Un destello asomó a la mirada de él, como si por dentro se burlara, aunque sus angulosas facciones seguían rígidas.
– Me parece muy cobarde por tu parte que ahora te eches atrás, señorita Robledo.
– No me echo atrás, señor Valente. Pagaré cuando pierda.
– Está claro que has perdido. Blanes ha dicho que tus variables de tiempo local son como caca de perro en la suela del zapato.
– Se trata de una opinión -objetó ella-. No ha demostrado nada, solo ha expresado su opinión. Pero la física no es cuestión de opiniones.
– Oh, vamos…
– Hay mucho en juego. Quiero asegurarme de que tú tienes razón y yo no. ¿O es que eres tú quien tiene miedo de perder?

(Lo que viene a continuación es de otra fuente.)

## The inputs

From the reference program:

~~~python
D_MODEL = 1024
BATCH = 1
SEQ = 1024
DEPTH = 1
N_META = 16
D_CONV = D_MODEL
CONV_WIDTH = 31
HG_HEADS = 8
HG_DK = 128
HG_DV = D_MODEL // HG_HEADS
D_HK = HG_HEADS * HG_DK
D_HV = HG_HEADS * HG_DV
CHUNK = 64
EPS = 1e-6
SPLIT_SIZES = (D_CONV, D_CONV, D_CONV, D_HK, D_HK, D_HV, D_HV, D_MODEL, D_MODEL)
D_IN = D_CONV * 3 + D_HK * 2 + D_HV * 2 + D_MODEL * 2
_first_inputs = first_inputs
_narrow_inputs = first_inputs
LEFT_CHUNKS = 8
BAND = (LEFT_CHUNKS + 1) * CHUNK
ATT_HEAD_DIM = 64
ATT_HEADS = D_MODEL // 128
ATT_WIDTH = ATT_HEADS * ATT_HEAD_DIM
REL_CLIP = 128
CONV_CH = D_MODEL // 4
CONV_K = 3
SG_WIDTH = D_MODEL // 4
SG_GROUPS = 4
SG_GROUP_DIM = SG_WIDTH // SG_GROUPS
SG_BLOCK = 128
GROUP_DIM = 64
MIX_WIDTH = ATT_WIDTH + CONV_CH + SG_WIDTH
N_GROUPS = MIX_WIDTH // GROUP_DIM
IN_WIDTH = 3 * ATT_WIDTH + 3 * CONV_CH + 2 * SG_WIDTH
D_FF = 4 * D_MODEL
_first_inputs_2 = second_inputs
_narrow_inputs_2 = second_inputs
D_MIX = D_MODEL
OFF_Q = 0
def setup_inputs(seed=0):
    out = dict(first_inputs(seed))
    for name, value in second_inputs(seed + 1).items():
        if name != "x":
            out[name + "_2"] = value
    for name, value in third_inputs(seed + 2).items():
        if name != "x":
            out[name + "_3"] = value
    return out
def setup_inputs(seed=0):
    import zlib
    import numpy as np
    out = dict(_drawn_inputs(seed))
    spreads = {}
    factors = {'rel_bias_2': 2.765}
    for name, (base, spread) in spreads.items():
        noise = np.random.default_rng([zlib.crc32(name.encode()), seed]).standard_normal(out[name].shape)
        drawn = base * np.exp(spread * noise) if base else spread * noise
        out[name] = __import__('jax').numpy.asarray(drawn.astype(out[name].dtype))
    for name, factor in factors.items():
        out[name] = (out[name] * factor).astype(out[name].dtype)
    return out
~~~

Valente la miraba sin pestañear. Ella le devolvía la mirada íntegramente. Al rato, él respiró hondo.
– ¿Qué propones?
– No voy a enzarzarme en una discusión con Blanes durante el turno de preguntas, desde luego. Pero hagamos algo. Todo el mundo sabe que Blanes decidirá a quién reclutará para Zurich en función de los trabajos que le hemos entregado. Estoy segura de que si mi idea le parece digna de estudio, me llamará a mí. Si, por el contrario, piensa que es estúpida, me rechazará. Propongo que esperemos hasta ese momento.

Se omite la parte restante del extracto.